Figure 2.. Clonotype and sequence diversity amongst the 10 subjects.

a) Clonotype rarefaction curves for each subject. Lines represent the mean of 10 independent samplings, with the exception of the 1.0 fraction, which was sampled once. The dashed line represents a perfectly diverse sample. Inset is a close-up of the rarefaction curve ends. b) Total clonotype repertoire diversity estimates were computed for increasingly large fractions of each subject’s clonotype repertoire. Each line represents the mean of 10 random sub-samplings without replacement (again, except for the 1.0 fraction). Chao estimates are shown in solid lines, Recon estimates are shown in dashed lines. Subject colors are as in (a). Maximum diversity (1.0 fraction of each subject) for each estimator is shown in the right panel. c) Overall cross-subject clonotype diversity of each possible combination of 1 or more subjects. The Chao estimate is a solid line and the Recon estimate is a dashed line. Shaded regions indicate 95% confidence intervals. The confidence intervals in (c) are for different groupings of subjects, not for the estimators themselves. d) Total sequence repertoire diversity estimates were computed for increasingly large fractions of each subject’s sequence repertoire. Each line represents the mean of 10 random sub-samplings without replacement (except for the 1.0 fraction, for which only a single calculation was made). Chao estimates are shown in solid lines, Recon estimates are shown in dashed lines. Subject colors are as in (a). Maximum diversity (1.0 fraction of each subject repertoire) for each estimator is shown in the right panel. e) Overall cross-subject nucleotide sequence diversity of each possible combination of 1 or more subjects. The Chao estimate is a solid line and the Recon estimate is a dashed line. Shaded regions indicate 95% confidence intervals. Confidence intervals are as in (c).

Figure 3.. Shared clonotypes and sequences amongst the 10 subjects.
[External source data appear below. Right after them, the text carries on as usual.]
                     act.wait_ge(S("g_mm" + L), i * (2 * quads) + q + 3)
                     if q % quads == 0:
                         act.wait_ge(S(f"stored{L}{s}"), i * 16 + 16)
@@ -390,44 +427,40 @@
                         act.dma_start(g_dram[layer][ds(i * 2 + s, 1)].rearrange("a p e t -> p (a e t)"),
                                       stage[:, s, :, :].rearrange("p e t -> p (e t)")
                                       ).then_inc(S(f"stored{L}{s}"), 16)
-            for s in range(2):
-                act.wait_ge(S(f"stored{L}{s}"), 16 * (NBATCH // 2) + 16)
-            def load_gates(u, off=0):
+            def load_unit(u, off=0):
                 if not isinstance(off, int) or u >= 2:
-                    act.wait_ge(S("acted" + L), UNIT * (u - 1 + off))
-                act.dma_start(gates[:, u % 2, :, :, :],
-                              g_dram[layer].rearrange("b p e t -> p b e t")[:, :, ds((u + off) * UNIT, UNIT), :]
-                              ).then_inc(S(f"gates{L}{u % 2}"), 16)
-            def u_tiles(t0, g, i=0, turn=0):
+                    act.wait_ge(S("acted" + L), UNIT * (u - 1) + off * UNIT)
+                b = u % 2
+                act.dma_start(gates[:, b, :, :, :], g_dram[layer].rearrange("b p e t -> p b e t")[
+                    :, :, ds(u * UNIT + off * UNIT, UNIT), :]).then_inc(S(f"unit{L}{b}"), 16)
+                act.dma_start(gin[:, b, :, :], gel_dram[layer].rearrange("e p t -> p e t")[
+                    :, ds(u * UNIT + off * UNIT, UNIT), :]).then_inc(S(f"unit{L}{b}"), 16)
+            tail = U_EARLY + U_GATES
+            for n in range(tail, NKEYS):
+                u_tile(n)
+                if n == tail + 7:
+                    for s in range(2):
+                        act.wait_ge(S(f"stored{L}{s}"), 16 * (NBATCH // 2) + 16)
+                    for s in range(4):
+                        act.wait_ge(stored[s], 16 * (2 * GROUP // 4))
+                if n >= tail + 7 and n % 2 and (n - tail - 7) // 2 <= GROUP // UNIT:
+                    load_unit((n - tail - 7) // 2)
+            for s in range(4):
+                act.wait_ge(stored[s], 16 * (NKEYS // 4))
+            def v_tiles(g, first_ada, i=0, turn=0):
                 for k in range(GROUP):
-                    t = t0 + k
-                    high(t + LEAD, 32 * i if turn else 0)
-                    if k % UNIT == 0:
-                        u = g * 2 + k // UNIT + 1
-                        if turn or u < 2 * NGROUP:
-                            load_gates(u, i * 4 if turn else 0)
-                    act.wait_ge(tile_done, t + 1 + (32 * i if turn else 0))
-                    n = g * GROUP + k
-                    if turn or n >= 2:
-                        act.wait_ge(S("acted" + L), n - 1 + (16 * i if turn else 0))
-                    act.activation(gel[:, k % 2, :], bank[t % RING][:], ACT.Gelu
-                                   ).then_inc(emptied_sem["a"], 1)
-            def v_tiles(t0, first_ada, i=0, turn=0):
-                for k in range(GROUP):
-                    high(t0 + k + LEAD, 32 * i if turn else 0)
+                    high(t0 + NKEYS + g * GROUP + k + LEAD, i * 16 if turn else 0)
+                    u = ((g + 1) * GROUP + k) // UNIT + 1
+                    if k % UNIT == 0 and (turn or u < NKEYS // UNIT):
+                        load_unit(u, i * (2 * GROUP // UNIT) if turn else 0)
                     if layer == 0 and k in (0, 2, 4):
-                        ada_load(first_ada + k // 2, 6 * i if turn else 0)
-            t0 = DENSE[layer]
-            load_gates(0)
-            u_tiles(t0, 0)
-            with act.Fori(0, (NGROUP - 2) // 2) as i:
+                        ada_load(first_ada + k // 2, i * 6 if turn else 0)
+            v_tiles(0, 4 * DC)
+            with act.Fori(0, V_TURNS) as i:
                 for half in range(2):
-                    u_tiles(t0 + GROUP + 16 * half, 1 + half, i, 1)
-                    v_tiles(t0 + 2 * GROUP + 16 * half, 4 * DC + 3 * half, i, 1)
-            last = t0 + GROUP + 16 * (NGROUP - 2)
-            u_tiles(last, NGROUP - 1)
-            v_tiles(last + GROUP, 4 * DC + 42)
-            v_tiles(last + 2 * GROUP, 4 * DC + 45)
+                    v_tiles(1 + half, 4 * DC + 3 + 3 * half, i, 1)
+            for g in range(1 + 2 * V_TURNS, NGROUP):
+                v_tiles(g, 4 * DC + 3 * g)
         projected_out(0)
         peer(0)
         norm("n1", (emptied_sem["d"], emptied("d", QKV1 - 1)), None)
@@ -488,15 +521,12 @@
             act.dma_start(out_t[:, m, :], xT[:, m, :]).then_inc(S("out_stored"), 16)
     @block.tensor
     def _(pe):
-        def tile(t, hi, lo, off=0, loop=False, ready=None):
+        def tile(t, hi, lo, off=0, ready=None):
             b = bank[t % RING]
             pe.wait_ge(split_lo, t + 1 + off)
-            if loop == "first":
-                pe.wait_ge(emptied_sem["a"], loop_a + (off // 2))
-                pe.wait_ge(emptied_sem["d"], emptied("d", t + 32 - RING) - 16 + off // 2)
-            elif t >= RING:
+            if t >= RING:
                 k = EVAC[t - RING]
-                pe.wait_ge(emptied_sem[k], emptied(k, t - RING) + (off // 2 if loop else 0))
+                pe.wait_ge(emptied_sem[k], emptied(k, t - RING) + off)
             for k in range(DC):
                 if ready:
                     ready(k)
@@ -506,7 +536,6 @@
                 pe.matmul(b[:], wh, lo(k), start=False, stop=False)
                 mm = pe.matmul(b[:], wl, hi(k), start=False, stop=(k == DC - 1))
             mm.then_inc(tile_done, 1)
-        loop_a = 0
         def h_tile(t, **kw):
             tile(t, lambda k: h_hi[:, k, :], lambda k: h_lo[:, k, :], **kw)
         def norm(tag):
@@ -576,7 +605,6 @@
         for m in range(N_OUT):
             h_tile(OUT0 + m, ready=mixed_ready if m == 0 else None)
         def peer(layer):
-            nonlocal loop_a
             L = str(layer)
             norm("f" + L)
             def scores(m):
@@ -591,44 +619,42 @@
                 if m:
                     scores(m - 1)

a) Venn diagram of shared clonotype frequency. b) Shared clonotype frequency between subject groups. Points represent different group combinations. Observed sequences (black), synthetic sequences generated with IGoR’s default model (red), and sequences generated with subject-specific models (blue) are shown. c) CDRH3 length distribution of clonotypes found in one biological replicate (top) or all six biological replicates (bottom). CDRH3 length is defined using IMGT numbering. The legend was split maintain legibility; data for all subjects is present in both plots. d) CDRH3 length distribution of unshared clonotypes (top) or clonotypes shared by the majority of subjects (bottom). Observed sequences (black), default model (red) and subject-specific model (blue) synthetic sequences are shown. e) Per-position Shannon entropy of the CDRH3 head regions of unshared (solid) or majority-shared (dashed) clonotypes. Points indicate the mean, whiskers indicate the 95% confidence interval, and lines represent the linear best fit. f-g) Sequence logos of the CDRH3s encoded by observed unshared clonotypes, observed majority-shared clonotypes, and synthetic majority-shared clonotypes of length 8 (f) or 13 (g). Head region amino acid coloring: polar amino acids (GSTYCQN) are green, basic (KRH) blue, acidic (DE) red, and hydrophobic (AVLIPWFM) black. All torso residues are grey. h) Relative abundance of amino acid properties in the CDRH3s of majority-shared clonotypes. Abundances are normalized to the frequency in unshared clonotypes. i) Nucleotide mutations for singly observed or repeatedly observed clonotypes. Colored lines indicate the mean for each subject, the dashed black line indicates the mean of all subjects. j) Nucleotide mutations for shared or unshared clonotypes. Colored lines indicate the mean for each subject, the dashed black line indicates the mean of all subjects. k) Mutation frequency of nucleotide sequences shared by two or more subjects. Points indicate mean mutation frequency. The number of unique nucleotide sequences in each shared group is shown.